この語は、1950年代に、インド人社会学者、M. N. シュリニヴァスによって一般化された[1]。
しかしこれより以前に、ビームラーオ・アンベードカルの『インドのカースト-その昨日、起源、発展』がこのプロセスについて言及している。[2]
また、脈絡は違うが、この「社会的階梯における上から下への模倣の降下」というプロセスについては、最も早いものとして、ガブリエル・タルドの『模倣の法則』に見ることができる。[3]
シュリニヴァスは、「サンスクリット化」を以下のように定義している。
低位又は中位のヒンドゥー・カーストあるいは、他の部族やその集団が、習慣、儀礼の観念、生活方法を、上位のカーストないし、しばしば再生族カースト(バラモン)のそれに変化させていくプロセスである。 この変化のあと、そういう「もの申して」いる階級が、地域共同体のカースト階層内で伝統的に容認されている地位よりも、より高位のものと認めよという要求が続いておきてくるのが普通である。[4]

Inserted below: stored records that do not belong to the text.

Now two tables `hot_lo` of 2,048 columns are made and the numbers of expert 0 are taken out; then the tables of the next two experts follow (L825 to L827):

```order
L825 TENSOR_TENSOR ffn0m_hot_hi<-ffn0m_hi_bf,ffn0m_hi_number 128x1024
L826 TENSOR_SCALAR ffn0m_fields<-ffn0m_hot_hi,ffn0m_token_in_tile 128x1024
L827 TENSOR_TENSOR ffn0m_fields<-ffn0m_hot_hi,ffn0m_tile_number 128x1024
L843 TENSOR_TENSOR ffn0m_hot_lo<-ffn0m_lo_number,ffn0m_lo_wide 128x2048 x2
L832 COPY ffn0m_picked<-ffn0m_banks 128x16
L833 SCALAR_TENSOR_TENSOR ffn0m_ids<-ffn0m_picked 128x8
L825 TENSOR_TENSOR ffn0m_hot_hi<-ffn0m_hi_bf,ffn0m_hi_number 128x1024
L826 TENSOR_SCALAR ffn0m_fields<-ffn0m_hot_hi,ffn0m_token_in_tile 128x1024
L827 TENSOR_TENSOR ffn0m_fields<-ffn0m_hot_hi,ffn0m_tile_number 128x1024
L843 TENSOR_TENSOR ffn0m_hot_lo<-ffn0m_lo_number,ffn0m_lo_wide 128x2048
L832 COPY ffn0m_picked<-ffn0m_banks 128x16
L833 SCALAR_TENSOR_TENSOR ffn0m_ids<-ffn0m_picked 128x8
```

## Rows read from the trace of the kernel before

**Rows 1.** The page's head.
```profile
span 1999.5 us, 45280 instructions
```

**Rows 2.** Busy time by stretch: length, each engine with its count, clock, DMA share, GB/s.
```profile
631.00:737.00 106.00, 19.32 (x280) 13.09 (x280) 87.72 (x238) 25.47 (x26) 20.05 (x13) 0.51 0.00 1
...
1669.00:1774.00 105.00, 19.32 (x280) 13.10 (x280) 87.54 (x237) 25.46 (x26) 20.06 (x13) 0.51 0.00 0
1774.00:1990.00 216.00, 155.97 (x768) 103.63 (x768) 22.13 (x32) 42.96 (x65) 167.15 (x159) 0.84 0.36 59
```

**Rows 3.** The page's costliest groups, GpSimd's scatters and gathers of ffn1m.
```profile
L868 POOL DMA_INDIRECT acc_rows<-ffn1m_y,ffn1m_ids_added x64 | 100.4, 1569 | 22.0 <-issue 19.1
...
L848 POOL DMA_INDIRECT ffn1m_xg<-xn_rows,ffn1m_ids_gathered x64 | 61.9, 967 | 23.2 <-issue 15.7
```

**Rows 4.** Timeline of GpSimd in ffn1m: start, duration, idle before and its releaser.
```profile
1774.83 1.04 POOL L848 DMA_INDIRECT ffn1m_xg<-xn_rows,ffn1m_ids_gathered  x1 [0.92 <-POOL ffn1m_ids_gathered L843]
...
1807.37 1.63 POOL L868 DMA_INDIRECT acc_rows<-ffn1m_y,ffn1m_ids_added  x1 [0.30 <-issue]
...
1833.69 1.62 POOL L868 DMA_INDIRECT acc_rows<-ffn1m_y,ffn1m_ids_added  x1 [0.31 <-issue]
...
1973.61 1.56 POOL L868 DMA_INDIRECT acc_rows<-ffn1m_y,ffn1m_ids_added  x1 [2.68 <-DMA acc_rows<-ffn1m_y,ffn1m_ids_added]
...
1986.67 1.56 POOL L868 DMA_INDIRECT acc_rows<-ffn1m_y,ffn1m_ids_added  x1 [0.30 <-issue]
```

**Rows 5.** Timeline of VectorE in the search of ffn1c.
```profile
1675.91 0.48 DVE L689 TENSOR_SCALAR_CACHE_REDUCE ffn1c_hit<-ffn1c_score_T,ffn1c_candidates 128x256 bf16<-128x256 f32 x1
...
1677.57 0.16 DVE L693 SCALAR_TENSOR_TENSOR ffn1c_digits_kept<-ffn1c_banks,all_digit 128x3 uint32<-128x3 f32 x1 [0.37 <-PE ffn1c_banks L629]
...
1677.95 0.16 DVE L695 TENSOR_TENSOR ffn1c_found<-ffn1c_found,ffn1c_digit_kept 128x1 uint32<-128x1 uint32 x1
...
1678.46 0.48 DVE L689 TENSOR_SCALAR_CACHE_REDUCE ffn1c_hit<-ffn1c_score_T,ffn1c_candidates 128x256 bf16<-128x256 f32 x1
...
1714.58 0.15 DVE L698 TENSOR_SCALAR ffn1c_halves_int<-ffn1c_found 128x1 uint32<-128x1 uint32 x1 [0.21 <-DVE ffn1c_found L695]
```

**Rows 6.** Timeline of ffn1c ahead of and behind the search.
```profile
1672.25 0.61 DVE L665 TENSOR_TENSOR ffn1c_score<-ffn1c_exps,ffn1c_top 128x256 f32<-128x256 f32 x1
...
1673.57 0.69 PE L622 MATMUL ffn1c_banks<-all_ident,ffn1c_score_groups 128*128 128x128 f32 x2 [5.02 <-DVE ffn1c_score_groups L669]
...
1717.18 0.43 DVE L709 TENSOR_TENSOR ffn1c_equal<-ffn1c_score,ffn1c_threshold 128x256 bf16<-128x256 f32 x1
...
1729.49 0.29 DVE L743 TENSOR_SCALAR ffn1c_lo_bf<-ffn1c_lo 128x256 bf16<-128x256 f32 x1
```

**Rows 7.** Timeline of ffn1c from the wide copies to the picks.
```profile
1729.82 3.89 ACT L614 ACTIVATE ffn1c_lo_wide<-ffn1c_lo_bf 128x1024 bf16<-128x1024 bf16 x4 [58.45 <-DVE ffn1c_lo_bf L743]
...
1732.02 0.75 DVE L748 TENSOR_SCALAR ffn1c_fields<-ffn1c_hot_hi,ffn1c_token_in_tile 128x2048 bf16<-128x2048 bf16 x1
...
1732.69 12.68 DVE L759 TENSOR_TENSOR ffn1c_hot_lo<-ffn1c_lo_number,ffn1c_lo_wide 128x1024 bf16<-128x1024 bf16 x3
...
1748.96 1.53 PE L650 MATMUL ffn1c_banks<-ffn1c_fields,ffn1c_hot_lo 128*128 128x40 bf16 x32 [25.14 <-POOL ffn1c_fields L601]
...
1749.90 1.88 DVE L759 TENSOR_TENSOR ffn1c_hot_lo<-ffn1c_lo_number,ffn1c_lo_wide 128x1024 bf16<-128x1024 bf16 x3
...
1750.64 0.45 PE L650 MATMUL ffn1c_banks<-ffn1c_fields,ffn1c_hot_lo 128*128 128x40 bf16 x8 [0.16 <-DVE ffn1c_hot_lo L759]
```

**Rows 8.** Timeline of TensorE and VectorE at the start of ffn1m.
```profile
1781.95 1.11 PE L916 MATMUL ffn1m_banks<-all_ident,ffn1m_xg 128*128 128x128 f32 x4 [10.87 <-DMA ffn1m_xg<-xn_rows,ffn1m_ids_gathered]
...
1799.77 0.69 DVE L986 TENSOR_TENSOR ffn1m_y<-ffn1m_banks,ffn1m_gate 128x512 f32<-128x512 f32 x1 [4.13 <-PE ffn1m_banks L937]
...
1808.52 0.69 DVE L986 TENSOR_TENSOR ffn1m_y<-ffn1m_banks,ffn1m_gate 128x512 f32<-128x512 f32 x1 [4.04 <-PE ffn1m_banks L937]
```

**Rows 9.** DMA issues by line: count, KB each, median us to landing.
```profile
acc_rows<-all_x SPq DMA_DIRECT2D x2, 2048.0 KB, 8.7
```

サンスクリット化の一つの明瞭な例は、伝統的に肉食を嫌っていない「低位カースト」とされている階層に属する人々が、再生族の習慣を模倣して、菜食主義を採用することである。
シュリニヴァスによると、サンスクリット化は単に新しい風俗や習慣を採用するということでなく、サンスクリット文献に見られる新しい概念や価値に親しんでいくことを含んでいる。

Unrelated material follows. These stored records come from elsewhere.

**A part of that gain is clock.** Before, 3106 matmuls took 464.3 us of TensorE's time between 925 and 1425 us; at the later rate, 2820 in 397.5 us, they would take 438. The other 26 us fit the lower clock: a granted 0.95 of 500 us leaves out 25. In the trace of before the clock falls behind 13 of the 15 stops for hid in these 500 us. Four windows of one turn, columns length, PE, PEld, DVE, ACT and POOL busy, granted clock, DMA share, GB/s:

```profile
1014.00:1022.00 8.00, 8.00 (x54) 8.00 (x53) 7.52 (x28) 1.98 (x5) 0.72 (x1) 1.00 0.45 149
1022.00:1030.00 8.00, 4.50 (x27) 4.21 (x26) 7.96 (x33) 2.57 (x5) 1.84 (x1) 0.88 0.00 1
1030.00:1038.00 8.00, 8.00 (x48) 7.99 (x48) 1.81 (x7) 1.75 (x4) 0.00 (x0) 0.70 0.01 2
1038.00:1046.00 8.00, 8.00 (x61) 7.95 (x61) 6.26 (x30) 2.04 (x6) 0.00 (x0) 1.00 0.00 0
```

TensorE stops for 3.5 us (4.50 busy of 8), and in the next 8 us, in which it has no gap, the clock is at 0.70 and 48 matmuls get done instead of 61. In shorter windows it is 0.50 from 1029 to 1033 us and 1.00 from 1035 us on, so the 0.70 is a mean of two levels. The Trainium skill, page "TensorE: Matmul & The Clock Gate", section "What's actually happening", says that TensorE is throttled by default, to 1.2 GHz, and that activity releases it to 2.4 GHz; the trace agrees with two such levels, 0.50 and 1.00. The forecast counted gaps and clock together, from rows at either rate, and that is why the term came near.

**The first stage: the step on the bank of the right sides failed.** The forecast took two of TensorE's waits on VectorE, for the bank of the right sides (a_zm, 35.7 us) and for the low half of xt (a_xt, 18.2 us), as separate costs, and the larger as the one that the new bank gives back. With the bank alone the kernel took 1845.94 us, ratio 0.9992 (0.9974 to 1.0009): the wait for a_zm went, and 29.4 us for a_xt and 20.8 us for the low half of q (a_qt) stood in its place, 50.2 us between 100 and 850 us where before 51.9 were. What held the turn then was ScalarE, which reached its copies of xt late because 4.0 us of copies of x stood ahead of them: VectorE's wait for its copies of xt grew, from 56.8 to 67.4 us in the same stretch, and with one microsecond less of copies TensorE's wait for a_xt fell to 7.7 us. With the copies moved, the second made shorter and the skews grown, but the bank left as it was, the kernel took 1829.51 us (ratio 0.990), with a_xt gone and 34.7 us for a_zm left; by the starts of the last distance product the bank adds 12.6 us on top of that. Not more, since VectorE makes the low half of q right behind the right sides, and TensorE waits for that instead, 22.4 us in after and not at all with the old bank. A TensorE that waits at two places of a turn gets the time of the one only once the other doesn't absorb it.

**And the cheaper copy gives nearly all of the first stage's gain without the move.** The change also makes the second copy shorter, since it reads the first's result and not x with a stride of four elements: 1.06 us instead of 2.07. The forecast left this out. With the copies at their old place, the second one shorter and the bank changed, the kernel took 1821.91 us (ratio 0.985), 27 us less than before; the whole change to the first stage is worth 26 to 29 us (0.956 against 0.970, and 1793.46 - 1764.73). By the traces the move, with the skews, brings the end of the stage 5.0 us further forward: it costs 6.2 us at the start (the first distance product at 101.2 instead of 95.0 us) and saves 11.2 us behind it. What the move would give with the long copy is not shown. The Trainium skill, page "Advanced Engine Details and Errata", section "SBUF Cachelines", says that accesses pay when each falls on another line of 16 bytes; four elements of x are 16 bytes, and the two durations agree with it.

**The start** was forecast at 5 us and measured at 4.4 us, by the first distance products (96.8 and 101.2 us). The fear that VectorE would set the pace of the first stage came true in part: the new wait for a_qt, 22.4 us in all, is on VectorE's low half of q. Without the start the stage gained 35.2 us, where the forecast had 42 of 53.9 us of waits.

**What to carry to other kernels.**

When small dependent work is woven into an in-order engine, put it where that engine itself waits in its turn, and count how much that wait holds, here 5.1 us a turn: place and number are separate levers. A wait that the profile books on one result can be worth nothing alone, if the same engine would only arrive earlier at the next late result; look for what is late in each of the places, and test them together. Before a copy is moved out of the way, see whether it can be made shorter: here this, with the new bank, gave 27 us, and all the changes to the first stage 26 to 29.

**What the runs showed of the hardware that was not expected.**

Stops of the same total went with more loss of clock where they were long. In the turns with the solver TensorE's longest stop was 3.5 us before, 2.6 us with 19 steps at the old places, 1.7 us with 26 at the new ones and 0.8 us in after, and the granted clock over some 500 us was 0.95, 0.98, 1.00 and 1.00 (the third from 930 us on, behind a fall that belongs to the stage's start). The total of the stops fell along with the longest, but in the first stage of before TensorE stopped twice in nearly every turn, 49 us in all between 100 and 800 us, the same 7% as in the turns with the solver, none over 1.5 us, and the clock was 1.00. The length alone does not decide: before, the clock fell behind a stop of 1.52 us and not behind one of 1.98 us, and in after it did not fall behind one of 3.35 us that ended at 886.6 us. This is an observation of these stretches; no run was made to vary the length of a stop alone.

彼によると、サンスクリット化した人々の会話では、カルマ(業)、ダルマ(法)、パーパ(悪徳)、マーヤ(幻)、サンサーラ(輪廻)や、モークシャ(解脱)といったごく一般的なサンスクリット的な理念が普通に用いられているという。[5]
理論
シュリニヴァスは、オックスフォード大学に提出した博士論文でまずこの理論を提示した。この論文は、後に、『南インド、クールグ族の宗教と社会』として出版された。1952年に出版されたこの本は、カルナータカのコーダヴァ・コミュニティに関する民族学的研究であって、ここで、シュリニヴァスは次のように記している。

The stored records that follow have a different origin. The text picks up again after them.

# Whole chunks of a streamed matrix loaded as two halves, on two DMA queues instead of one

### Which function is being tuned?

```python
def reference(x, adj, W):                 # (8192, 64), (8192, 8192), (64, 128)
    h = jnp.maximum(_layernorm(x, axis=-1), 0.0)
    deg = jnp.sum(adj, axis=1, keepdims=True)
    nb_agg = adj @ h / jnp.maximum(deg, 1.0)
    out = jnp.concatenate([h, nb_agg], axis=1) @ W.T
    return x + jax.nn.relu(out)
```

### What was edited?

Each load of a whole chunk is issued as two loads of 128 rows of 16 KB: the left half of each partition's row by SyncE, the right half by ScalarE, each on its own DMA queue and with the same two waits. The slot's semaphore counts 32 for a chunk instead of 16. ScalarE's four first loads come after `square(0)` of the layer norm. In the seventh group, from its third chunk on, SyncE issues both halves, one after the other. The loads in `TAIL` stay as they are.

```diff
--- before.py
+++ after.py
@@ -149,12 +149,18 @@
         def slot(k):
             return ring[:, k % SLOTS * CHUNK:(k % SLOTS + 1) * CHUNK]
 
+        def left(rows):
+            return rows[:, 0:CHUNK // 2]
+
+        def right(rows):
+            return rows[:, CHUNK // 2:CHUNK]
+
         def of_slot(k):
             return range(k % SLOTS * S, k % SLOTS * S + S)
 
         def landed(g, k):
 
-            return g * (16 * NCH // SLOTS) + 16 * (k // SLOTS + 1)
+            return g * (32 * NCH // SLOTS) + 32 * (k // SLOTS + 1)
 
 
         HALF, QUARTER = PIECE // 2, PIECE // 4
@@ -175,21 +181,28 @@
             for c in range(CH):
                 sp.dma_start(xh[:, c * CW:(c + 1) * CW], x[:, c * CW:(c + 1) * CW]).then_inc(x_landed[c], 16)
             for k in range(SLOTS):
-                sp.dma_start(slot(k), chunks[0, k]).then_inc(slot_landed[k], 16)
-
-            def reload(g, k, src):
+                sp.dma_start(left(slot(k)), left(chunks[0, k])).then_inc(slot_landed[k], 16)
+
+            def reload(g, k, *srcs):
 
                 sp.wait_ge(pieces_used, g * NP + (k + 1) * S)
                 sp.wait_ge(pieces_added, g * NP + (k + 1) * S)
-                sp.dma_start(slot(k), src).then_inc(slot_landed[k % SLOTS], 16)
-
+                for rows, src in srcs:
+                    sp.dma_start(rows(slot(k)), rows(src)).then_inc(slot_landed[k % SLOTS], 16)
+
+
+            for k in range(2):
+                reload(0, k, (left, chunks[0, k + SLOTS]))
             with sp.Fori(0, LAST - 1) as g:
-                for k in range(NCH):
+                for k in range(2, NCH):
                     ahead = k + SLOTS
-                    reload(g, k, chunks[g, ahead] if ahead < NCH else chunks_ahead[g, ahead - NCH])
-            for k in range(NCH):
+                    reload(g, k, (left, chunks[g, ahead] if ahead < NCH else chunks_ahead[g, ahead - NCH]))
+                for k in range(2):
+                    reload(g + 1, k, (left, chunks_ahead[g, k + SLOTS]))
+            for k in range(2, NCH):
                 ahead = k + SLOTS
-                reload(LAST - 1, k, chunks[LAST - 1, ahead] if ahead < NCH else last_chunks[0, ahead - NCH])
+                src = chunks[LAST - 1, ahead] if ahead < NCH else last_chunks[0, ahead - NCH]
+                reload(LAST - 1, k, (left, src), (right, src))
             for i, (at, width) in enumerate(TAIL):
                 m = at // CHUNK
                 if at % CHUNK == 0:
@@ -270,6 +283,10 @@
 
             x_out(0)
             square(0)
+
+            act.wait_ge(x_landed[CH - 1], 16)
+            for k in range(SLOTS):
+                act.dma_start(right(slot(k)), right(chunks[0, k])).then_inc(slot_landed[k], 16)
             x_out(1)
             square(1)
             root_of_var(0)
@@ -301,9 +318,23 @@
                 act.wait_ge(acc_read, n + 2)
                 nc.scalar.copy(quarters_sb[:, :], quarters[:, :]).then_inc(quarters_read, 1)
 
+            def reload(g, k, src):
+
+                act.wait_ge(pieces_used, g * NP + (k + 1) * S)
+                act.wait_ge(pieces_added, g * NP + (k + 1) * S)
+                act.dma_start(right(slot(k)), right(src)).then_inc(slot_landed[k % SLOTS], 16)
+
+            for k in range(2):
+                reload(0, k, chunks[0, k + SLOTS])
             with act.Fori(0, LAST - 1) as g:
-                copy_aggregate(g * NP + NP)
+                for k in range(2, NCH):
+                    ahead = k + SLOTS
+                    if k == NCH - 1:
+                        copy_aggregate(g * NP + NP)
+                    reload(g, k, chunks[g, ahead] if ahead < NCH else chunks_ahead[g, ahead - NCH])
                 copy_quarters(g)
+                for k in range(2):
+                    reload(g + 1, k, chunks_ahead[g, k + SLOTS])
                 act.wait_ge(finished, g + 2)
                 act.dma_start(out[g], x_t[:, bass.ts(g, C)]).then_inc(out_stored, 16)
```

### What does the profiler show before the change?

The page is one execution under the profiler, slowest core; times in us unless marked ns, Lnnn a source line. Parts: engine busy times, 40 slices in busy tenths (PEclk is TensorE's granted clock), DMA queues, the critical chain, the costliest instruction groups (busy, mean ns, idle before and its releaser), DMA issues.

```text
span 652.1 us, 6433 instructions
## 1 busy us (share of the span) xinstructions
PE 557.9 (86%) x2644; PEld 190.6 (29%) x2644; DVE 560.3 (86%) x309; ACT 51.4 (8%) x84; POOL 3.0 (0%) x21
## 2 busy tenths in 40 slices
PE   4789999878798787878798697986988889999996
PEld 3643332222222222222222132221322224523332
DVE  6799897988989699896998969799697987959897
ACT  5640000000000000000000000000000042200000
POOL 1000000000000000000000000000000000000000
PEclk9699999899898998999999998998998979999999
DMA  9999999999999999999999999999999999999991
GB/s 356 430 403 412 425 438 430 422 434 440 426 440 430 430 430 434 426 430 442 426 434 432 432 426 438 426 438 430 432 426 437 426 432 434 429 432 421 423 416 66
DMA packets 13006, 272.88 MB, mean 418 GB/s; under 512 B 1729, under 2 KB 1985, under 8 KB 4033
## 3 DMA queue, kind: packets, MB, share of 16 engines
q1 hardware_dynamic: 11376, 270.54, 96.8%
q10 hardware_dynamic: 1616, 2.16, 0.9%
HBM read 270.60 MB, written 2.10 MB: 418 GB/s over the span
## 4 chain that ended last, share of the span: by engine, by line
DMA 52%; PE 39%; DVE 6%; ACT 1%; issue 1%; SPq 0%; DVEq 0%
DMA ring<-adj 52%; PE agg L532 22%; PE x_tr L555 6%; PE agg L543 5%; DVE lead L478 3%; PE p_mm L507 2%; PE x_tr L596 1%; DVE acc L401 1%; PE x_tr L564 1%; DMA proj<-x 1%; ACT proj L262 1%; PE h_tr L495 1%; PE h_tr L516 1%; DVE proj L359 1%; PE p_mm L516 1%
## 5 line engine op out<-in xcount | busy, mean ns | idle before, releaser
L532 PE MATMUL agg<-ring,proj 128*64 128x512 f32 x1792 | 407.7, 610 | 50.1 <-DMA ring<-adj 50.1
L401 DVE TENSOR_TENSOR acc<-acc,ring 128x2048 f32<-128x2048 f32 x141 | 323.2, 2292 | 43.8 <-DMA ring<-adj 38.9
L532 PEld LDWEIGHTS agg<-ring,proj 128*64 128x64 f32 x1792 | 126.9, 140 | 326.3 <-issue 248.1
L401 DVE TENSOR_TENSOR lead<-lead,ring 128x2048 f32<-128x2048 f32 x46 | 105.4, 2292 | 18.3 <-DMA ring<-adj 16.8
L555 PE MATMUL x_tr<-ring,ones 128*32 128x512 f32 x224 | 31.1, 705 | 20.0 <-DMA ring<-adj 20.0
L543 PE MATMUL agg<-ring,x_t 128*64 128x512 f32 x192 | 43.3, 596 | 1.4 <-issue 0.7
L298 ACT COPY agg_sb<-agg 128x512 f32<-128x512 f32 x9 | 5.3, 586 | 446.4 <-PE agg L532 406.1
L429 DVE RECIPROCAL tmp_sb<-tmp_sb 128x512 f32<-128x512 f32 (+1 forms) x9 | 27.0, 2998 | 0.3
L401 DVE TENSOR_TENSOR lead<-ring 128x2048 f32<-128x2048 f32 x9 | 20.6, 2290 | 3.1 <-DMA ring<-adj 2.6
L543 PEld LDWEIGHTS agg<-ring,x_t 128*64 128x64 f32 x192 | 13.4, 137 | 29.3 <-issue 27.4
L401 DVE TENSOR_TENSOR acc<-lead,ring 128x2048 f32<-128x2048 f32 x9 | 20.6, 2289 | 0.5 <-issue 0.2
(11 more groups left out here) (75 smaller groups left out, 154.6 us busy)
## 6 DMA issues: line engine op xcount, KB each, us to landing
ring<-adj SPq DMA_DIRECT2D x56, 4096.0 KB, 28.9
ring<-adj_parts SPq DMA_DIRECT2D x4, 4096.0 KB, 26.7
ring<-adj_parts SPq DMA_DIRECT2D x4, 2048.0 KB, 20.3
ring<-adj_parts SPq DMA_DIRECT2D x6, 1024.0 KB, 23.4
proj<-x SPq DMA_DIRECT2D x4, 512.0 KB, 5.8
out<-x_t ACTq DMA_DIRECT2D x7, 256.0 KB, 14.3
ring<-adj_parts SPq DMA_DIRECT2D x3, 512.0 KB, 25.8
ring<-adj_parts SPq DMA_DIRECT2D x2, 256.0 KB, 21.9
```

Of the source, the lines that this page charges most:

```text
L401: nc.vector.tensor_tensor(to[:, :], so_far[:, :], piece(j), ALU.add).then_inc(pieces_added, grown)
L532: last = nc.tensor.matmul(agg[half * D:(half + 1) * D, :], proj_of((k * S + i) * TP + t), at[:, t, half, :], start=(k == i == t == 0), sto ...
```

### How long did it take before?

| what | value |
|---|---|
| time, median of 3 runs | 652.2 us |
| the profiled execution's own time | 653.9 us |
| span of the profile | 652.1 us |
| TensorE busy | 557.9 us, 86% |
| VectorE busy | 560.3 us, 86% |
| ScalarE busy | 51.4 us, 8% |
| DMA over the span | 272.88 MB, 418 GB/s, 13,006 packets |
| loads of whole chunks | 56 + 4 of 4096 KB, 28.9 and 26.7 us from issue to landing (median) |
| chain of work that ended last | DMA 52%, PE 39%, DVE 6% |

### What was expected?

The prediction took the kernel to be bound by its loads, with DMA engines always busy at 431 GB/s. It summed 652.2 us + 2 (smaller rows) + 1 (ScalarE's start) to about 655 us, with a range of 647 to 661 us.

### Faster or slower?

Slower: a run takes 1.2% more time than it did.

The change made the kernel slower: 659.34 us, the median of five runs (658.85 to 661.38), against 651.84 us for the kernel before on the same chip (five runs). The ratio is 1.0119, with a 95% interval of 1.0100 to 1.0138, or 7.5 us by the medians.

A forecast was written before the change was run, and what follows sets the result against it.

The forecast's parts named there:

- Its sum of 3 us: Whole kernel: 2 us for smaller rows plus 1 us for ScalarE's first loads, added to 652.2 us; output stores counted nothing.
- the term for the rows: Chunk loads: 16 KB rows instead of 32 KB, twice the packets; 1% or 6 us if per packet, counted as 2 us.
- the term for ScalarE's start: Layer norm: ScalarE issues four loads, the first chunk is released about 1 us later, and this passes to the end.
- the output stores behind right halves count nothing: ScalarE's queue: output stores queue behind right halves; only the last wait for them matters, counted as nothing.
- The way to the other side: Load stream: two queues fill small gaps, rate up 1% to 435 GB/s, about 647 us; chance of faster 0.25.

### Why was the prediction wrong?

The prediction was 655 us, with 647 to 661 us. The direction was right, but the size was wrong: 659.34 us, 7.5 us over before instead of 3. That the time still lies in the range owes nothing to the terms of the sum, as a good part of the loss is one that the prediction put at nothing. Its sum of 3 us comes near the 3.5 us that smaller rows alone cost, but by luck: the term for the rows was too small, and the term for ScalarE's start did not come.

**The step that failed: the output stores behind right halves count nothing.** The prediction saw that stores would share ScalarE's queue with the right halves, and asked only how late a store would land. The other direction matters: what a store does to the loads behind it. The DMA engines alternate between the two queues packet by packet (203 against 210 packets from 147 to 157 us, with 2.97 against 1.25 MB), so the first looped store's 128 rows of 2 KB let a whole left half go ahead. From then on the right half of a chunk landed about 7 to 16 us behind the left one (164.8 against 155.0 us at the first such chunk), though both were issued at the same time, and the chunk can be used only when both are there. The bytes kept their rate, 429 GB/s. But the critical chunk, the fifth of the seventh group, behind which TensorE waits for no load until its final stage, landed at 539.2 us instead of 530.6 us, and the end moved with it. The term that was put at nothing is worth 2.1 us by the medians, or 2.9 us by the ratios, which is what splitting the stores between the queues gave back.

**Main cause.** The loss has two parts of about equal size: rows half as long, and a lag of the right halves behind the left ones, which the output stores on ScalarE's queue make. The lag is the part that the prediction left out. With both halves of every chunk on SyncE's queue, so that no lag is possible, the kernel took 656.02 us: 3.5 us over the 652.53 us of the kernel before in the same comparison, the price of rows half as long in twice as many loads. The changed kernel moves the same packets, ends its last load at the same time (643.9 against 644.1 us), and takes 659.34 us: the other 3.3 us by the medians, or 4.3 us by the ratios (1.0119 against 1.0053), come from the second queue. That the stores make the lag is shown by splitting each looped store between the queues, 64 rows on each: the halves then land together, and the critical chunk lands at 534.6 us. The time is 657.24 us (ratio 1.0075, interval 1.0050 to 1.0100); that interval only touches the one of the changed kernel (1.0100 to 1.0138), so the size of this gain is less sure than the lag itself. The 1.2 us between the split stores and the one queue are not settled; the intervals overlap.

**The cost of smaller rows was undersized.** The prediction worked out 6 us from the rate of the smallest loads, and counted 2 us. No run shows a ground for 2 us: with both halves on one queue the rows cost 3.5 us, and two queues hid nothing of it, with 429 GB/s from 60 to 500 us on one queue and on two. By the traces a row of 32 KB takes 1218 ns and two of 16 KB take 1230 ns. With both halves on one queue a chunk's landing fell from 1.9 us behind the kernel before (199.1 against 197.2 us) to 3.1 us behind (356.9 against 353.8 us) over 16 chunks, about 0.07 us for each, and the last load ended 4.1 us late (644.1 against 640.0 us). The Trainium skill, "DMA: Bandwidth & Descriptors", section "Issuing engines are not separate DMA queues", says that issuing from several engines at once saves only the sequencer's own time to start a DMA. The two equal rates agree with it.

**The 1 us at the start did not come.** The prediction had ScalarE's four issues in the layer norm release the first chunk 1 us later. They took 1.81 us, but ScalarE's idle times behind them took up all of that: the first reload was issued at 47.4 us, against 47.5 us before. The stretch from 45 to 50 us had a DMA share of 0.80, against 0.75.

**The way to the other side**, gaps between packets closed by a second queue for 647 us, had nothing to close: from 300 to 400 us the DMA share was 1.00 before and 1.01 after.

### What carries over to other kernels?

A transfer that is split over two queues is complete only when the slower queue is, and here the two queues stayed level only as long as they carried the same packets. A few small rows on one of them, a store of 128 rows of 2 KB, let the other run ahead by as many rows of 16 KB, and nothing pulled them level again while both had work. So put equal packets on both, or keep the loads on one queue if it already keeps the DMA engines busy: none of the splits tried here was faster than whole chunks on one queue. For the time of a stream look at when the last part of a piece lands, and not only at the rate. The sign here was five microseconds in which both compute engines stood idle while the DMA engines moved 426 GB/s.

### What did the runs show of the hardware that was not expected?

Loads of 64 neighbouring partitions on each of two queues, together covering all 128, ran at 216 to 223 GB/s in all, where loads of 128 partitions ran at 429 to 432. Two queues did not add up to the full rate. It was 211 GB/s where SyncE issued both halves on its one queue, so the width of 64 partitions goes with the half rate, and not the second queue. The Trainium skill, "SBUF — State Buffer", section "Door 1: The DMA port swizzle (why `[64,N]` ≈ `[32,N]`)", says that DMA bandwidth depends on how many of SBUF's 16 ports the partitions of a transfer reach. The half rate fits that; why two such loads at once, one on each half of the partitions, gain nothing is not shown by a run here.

カースト制度とは、各カーストの位置が常に固定されているような堅牢な制度からほど遠いものである。移動は常に可能であり、とくに、階層の中位の者にとってはなおさらである。菜食主義と絶対禁酒主義を採用し、儀礼と神々をサンスクリット化することにより一世代か二世代で、より上のカーストになることができる。要するに、理論的には認められていないが、低位カーストが、可能な限り、バラモンたちの習慣、儀礼と信仰を取り込み、バラモンの生活様式を採用することは、しばしば行われていたのである。いくつかのヴェーダの儀礼はバラモンと他の二つの再生族カーストに限定されているので、本書では、この過程を「バラモン化」というのを避けて「サンスクリット化」と呼ぶことにする。[7]
この本は、カースト制度が厳格で不動な制度であるという考え方に挑戦した。サンスクリット化の概念は、カースト関係の実際の複雑さや流動性を扱っている。インドの様々なカーストや共同体による地位についての度重なる交渉におけるダイナミズムに学問的な焦点を当てたのである。
なお、ヨーゲンドゥラ・シン教授は、次のような見解をもっている。
「サンスクリット化」は、非サンスクリット的な伝統を無視してきたように、過去と現在のインドにおける文化変容の様々な側面を考慮するのに失敗した。しばしば、非サンスクリット的な文化要素は、サンスクリット的な伝統の地方化した形態であることを留意すべきであろう。・・・(中略)・・・サンスクリット的儀礼にはしばしば、置き換えられることなしに、非サンスクリット的儀礼が付け加えられている。[8]